Mauser fabrikasının devamı olan h&k firmasında Almanya’da oberndorf adında küçük bir köyde üretilmektedir. Koronavirüs salgınından önce fabrikayı ve müzeyi gezme imkanı buldum. Üretmiş oldukları mavzer tüfek, kasalı onlu, luger ve nihayetinde g3 modellerinin Türkiye’de son yüz yıldır ulusal bağımsızlık savaşından tutun da terörle mücadeleye kadar pek çok alanda başarıyla hizmet verdiğini, halk türkülerine konu olduğunu, özellikle luger p08 tabancanın halen daha Türkiye’nin kuzeyinde çok sevildiğini söyleyince bir anda etrafımı ufak çapta gayet meraklı bir mühendisler ordusu sardı. ikinci dünya savaşında kullanılan silahlar nazizmi çağrıştırdığı gerekçesiyle Almanya’da çalışır vaziyette ruhsatlandırılamıyor ancak ateşleme sistemleri geri döndürülemez şekilde deaktif edilip dekoratif amaçlı satılabiliyor.
Gelelim g3’e;
ikinci dünya savaşından sonra Wehrmacht’ın mp 44 tüfeği tabiri caizse Ruslar tarafından o devirdeki hemen her Alman sanayi ürününde olduğu gibi planları çalınarak ak 47 üretildi. Savaşın mağlubu Almanya ise ordusunu tamamen savunma amaçlı dizayn etmek durumundaydı. Onlar da yine halihazırda ellerinde olan en iyi tüfek mp 44’ün tabiri caizse hücum kabiliyetini mecburen budayarak savunma amaçlı müthiş bir tüfek olan g3’ü ürettiler. Birbiriyle her alanda kıyaslanan g3 ve ak47 bu yönden biraz da kuzen sayılır.
G3 anlaşıldığı üzere tamamen savunma amaçlı dizayn edilmiş bir tüfektir. Müstahkem mevkideki bir askerin destek alarak siper almasını kolaylaştırmak için kundağı tüm muadillerinden daha uzundur. Ve yine savunmadaki askerin daha az mermiye ihtiyacı olduğu öngörülerek şarjör kapasitesi daha az tutulmuştur. Her an saldırı tehtidine karşı kurma kolu geride taşınabilir ve saldırı anında kurma koluna vurulup doldurulduğunda çıkan bilindik sesle diğer askerleri de ikaz etmiş olur. isabetliliği kesinlikle muadillerinden çok yüksektir.

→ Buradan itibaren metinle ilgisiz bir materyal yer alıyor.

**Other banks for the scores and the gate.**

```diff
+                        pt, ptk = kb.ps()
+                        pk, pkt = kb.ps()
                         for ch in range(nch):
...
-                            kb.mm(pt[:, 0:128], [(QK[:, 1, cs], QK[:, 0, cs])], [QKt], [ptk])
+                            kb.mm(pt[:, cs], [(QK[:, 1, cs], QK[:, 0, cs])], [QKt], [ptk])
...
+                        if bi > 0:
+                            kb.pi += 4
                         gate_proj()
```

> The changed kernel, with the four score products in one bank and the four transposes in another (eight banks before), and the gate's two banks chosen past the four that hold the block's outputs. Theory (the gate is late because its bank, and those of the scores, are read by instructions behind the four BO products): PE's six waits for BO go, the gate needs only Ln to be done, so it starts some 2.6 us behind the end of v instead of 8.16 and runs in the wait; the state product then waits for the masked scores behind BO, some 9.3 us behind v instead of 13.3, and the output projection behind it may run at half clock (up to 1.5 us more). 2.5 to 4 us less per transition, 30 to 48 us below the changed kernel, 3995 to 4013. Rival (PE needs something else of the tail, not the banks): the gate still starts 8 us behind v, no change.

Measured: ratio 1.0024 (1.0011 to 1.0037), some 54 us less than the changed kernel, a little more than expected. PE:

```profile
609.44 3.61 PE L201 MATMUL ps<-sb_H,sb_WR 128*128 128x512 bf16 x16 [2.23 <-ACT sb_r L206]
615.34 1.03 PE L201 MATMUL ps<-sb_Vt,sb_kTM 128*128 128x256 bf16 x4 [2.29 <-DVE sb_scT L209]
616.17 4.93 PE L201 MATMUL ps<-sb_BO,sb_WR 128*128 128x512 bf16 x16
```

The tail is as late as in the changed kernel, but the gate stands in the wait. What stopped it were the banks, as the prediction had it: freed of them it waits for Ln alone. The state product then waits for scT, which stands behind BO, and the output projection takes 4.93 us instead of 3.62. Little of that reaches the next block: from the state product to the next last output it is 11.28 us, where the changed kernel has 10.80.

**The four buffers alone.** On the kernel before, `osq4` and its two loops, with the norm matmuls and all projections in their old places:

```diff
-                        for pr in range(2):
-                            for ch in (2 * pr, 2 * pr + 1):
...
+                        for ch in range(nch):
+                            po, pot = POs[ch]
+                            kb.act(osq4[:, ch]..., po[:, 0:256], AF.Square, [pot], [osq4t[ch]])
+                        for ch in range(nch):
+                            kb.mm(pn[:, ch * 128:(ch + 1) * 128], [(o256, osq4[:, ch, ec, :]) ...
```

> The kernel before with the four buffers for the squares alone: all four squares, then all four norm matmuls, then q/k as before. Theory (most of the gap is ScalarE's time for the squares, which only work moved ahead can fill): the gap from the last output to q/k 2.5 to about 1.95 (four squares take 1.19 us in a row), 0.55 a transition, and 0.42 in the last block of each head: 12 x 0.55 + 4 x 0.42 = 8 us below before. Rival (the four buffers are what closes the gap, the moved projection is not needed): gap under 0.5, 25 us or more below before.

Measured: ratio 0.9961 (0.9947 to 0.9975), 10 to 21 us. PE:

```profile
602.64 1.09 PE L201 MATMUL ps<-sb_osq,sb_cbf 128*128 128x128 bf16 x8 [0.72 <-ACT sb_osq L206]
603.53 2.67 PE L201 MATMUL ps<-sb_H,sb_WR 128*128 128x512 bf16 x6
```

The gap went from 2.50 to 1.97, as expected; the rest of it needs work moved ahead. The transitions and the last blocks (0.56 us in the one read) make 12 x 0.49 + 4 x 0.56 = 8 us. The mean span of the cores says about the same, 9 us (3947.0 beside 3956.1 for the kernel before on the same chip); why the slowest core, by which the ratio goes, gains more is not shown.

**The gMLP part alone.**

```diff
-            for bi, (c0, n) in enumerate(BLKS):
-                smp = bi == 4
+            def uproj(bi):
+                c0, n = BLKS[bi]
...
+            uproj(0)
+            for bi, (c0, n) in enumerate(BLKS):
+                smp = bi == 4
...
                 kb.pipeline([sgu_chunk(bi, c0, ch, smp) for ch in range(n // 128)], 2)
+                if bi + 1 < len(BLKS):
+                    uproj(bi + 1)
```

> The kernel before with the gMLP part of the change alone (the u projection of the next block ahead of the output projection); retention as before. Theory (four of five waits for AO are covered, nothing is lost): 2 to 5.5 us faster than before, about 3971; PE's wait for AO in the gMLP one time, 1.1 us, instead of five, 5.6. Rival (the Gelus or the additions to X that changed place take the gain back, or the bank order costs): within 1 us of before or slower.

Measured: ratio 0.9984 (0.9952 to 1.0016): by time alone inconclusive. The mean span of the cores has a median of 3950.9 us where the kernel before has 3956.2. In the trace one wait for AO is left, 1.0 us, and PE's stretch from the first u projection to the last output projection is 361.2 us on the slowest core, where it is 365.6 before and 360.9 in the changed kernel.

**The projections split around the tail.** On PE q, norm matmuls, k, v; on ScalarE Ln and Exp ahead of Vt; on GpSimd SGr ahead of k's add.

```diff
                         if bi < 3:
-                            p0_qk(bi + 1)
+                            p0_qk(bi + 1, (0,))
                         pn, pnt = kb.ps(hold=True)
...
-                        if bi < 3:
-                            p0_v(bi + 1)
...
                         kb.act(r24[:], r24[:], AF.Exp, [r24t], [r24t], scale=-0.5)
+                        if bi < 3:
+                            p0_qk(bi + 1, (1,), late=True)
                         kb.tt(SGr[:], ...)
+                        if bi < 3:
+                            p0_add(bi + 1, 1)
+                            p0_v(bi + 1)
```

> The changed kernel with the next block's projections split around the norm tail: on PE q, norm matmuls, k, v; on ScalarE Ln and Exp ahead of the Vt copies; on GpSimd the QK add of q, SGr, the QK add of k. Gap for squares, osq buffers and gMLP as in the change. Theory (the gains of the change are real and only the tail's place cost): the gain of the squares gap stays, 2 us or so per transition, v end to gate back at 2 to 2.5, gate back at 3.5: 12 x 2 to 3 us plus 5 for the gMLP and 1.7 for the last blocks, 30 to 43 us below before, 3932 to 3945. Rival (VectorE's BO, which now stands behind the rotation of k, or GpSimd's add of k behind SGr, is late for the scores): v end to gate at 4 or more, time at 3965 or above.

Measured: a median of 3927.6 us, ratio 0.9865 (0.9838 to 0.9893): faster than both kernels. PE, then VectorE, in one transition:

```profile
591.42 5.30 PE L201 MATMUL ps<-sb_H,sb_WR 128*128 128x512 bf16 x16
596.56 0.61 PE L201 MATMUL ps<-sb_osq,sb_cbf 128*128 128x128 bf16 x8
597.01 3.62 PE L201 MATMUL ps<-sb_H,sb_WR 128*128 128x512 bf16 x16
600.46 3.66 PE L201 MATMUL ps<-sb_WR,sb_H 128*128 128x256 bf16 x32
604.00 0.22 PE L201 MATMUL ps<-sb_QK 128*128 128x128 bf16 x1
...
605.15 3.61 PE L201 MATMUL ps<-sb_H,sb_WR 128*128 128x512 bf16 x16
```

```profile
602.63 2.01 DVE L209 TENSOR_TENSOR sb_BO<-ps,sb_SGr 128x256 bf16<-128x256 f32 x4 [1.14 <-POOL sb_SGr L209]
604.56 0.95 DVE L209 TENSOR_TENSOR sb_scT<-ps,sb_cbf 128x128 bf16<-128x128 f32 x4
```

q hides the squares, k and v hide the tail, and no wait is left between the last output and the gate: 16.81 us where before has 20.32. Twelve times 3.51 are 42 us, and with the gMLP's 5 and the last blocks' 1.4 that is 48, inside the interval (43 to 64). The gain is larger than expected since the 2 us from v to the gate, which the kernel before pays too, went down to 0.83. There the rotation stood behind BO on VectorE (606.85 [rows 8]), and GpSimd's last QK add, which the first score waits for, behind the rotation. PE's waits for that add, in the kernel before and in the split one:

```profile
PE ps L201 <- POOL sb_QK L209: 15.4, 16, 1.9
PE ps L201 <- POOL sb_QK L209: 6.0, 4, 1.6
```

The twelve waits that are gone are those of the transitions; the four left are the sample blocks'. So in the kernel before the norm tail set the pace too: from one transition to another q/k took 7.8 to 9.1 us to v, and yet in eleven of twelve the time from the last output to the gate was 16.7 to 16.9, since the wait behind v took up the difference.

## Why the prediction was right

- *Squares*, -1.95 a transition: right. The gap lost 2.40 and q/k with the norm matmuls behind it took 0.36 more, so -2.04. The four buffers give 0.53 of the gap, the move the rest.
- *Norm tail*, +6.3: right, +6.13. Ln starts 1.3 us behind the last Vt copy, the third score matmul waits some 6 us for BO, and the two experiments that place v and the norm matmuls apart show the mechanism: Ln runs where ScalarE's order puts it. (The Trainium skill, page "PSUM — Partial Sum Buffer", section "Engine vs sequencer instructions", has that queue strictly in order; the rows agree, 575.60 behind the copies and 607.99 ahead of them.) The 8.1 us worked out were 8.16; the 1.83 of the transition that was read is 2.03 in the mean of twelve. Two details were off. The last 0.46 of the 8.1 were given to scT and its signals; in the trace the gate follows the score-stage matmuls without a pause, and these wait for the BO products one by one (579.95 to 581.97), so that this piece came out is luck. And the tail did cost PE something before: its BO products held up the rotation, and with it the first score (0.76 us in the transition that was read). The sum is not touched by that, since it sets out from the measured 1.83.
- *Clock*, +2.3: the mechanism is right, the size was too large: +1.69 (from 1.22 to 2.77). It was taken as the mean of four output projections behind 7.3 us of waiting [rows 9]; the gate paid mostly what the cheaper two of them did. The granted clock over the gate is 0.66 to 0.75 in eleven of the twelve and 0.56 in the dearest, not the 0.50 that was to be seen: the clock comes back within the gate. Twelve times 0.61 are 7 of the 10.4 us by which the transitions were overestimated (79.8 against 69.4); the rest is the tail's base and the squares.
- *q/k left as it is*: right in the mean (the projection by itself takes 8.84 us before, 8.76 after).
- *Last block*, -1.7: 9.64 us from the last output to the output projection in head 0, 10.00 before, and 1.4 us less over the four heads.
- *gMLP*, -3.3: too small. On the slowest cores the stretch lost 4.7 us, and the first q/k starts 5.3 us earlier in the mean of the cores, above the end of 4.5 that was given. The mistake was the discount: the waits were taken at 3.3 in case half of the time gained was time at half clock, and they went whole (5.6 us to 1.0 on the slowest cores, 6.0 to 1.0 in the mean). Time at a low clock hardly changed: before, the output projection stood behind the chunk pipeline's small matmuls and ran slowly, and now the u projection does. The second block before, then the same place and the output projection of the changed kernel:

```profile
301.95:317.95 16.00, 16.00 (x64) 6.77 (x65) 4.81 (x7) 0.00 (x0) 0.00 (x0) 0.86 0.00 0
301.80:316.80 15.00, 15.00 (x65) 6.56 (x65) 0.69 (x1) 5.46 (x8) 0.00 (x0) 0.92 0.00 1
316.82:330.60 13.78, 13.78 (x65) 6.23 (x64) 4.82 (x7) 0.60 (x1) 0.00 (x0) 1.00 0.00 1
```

Ancak g3’ün Herşeyden önce emsallerinden daha ağır olması intikallerde askeri yorar. Baştan söylediğimiz gibi belli bir yeri savunma amacıyla üretildiğinden hafiflik kaygısı güdülmemiştir. Nişan hattının sıfırlanması ve rutin bakım ve temizliği emsallerinden biraz daha karışıktır bu yüzden g3 asla bir taarruz tüfeği olamamıştır.
Peki neden g3 ordumuz tarafından çeyrek asırdan fazla bir süredir taarruz tüfeği gibi kullanılmaktadır? Bunun cevabını yakın tarihimizde Türkiye’ye uygulanan örtülü bir ambargoya bağlıyorum. O yıllarda Almanya’dan başka silah alabileceğimiz hiçbir ülke yoktu çünkü, Almanya’yla tarih boyu iyi ilişkilerimiz vardı ve bu yüzden silahın lisansını alarak kendimiz üretebildik ve buradan kazandığımız tecrübeyle kendi silahlarımızı ürettik.
Bu yönüyle g3 Türk silah sanayisi ve savaş konseptinde bir dönüm noktasıdır.